これはきっと行く行くはリ婚になるなぁと思ったのよ、と。
「備えて仕事をしなくちゃなあって。頑張ってきたのよ私」
「何を持って3度目なのか」と俺が慌てて訊くと
「もっと多かったのかしら。少なくとも私が確信を持った限りでは3度目だったのよ」
嫁は里芋を口にポイと放りこんで咀嚼しながら話した。
「ええと、それはいつ頃の事だろう。根拠は何だろう」
りろりろしながら訊くと
「3度目は△△が5年生の時ね」
「貴方の彼女って”私、旦那さんと愛し合ってます。別れてください”
 って電話かけてくる人ばかり。
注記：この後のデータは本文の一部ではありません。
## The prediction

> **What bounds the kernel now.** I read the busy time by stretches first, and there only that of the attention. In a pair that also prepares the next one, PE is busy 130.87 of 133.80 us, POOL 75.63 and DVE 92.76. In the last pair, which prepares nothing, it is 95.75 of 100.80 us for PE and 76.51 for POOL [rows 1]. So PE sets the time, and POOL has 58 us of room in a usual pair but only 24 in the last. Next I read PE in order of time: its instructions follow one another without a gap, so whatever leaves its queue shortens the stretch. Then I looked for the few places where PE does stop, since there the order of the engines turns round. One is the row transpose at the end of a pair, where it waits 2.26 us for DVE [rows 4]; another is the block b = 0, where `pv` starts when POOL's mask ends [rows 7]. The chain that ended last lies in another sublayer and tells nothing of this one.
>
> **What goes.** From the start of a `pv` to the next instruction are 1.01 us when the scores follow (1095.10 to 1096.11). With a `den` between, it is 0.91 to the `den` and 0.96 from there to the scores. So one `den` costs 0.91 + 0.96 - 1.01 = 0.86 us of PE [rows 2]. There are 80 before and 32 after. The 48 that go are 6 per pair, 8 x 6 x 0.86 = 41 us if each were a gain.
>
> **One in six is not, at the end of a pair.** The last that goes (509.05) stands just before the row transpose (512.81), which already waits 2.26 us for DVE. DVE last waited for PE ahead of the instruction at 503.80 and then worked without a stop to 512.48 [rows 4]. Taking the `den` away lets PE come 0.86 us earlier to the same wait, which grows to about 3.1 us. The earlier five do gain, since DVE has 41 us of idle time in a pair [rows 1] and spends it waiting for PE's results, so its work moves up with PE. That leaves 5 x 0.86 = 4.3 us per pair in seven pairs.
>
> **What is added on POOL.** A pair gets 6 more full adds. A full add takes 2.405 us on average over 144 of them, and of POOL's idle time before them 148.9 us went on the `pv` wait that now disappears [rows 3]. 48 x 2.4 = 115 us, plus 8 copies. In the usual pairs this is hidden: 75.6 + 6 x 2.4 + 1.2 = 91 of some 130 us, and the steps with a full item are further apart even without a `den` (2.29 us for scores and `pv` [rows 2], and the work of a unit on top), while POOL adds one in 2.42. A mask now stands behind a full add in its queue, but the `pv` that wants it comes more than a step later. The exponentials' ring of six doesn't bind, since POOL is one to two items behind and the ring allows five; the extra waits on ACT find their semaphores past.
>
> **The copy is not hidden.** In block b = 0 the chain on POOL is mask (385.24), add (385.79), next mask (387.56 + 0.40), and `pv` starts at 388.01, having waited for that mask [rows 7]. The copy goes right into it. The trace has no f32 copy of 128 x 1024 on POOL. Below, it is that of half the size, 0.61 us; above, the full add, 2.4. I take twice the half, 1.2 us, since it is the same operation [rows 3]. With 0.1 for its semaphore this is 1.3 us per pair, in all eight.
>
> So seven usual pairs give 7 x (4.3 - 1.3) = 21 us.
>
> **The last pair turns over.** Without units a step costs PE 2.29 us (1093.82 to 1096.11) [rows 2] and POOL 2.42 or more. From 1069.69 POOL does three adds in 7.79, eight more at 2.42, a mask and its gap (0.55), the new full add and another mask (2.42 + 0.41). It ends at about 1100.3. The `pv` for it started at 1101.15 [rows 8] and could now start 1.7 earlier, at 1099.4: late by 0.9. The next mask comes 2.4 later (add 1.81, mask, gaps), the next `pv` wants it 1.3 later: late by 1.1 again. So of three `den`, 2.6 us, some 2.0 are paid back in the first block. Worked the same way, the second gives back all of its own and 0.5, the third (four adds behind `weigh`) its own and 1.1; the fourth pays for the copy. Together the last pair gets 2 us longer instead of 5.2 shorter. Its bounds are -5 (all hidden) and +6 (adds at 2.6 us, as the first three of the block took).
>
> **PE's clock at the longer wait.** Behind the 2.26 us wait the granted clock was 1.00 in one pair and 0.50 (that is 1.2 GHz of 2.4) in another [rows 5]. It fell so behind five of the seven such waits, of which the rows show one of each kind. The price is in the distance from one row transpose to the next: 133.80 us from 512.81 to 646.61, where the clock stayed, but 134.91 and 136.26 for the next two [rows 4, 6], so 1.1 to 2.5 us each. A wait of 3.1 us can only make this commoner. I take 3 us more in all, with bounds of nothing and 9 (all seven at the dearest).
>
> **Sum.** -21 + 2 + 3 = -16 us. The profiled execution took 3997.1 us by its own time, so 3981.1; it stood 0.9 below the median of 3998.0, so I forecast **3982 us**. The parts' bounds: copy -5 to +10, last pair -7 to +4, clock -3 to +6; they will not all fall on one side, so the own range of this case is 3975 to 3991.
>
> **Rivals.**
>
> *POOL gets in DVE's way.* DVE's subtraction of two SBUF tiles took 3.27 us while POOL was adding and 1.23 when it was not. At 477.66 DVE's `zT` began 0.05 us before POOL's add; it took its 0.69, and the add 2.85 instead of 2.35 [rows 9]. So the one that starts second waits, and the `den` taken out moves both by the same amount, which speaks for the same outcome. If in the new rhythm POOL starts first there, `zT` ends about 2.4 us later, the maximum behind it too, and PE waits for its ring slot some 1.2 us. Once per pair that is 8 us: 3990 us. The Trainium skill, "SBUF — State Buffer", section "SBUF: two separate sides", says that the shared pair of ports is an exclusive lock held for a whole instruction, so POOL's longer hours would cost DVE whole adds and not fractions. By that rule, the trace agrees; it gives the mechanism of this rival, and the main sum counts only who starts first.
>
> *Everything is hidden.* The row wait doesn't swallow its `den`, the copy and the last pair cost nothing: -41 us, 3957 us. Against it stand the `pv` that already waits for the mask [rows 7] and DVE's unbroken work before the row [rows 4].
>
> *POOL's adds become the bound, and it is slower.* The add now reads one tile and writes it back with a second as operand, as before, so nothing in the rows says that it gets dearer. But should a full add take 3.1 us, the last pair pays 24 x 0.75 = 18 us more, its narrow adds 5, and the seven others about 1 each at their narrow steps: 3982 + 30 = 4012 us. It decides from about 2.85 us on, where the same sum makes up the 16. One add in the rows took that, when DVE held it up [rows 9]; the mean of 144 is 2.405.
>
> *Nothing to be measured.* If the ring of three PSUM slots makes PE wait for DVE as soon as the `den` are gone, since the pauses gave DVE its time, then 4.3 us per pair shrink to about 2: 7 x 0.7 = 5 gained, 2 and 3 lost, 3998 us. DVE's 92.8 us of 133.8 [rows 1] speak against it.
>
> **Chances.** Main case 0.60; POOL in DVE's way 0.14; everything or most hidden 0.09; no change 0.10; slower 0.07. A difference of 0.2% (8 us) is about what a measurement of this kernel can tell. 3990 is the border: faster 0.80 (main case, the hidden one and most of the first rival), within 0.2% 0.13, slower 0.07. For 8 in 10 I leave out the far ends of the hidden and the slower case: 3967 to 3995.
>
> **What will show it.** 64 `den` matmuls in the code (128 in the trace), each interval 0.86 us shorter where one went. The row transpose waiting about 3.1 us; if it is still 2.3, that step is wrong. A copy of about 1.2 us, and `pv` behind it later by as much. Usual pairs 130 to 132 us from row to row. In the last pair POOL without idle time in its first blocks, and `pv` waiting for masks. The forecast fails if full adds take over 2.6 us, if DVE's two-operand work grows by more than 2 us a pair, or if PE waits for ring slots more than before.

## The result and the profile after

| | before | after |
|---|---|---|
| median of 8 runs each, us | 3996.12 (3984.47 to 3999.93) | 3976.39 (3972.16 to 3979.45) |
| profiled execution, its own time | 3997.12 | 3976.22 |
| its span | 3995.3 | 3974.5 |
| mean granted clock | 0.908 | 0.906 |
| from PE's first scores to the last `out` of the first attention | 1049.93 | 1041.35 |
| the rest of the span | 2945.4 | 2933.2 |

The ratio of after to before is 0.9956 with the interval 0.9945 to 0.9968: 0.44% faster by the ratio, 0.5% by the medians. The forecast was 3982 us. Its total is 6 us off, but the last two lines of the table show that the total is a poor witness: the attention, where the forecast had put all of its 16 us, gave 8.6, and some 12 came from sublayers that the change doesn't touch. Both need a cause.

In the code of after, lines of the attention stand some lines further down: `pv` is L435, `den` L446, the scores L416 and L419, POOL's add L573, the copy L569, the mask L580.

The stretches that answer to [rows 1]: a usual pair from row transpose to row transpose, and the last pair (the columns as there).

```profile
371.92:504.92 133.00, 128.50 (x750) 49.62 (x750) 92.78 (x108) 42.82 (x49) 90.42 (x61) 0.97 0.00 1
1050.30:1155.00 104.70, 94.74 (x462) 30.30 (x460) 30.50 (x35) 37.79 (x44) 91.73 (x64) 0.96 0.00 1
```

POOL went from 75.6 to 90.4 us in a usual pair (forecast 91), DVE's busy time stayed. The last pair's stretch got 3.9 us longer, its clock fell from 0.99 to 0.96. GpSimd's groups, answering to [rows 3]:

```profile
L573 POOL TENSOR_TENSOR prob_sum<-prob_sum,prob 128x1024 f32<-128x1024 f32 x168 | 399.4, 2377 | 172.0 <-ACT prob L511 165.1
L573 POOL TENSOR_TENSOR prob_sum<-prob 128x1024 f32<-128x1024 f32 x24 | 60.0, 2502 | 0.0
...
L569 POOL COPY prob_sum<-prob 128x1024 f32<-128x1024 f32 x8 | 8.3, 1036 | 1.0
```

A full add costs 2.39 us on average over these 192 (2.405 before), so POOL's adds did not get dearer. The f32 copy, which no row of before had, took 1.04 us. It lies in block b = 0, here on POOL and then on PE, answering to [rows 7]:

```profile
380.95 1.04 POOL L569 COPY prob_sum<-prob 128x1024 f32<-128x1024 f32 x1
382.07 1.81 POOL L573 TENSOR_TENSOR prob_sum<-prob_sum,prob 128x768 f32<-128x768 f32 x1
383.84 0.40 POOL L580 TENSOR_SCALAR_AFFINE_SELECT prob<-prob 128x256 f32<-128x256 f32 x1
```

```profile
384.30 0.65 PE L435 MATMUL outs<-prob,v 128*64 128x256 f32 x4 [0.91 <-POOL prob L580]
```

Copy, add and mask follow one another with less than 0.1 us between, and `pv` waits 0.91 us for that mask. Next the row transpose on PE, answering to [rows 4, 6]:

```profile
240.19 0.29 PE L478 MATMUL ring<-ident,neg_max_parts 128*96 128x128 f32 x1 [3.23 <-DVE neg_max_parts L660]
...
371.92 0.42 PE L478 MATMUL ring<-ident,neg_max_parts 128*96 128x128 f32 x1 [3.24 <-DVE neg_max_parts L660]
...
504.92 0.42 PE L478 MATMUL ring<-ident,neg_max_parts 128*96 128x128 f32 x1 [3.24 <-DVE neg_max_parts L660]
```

私でなくても解るわよ」
「俺は誰とも深入りしてないぞ。遊びだから割合すぐに別れている」
「そうでしょうね。だからこそ3度も電話がきたんだわ」
「△△は、この事を知っているのか?」
「それ以前のことは知らないと思うけど3度目の電話をとったのは、あの子なのよ」
「何で、俺に何も言わなかったんだ?」
「居ない人には誰も何も言えないでしょ?」
俺は頭を抱えた。俺は何も知らなかった。
「私は貴方の為に子供を産んだのではないし
 貴方の実家の跡取りの為に産んだのでもない」
「勿論私の老後の為に産んだわけでもない。あの子は私の物でも貴方の物でもない」
「あの子自身の人生の為に生まれたのよ」
「あの子がより良い巣立ちが出来るように私は尽力するだけよ」
「愛し合ったら授かったのよ。授かったら嬉しかったのよ」
「嬉しくて、産んだら可愛かったのよ。可愛いくていとおしいから育てたのよ」
「育てた後は幸せになって貰いたい」
「あの子の為に貴方という存在は害悪だわ。
 お願い、私にあの子を任せてリ婚して下さい」
嫁は深々と頭を下げてから
「この里芋、冷凍かしら。美味しくないわね」と照れた様に笑った。
今週末、俺はまたあの小料理屋に行かねばならないが
これを書きながら俺の気持ちは固まったよ。
家と土地を慰謝料がわりに嫁と子供に差し出し
俺はローンと養育費を負担する事を提案するつもりだ。
次回の話し合いの席でリ婚届に判を押すよ。
家裁で他人に愛情の量り売りをされるなんて辛すぎる。
俺は欝にもなっていないし、嫁と子供ために出来る事をするしかない。
リ婚して、はじめてあいつらに何かしてやるなんて皮肉もいいところだ。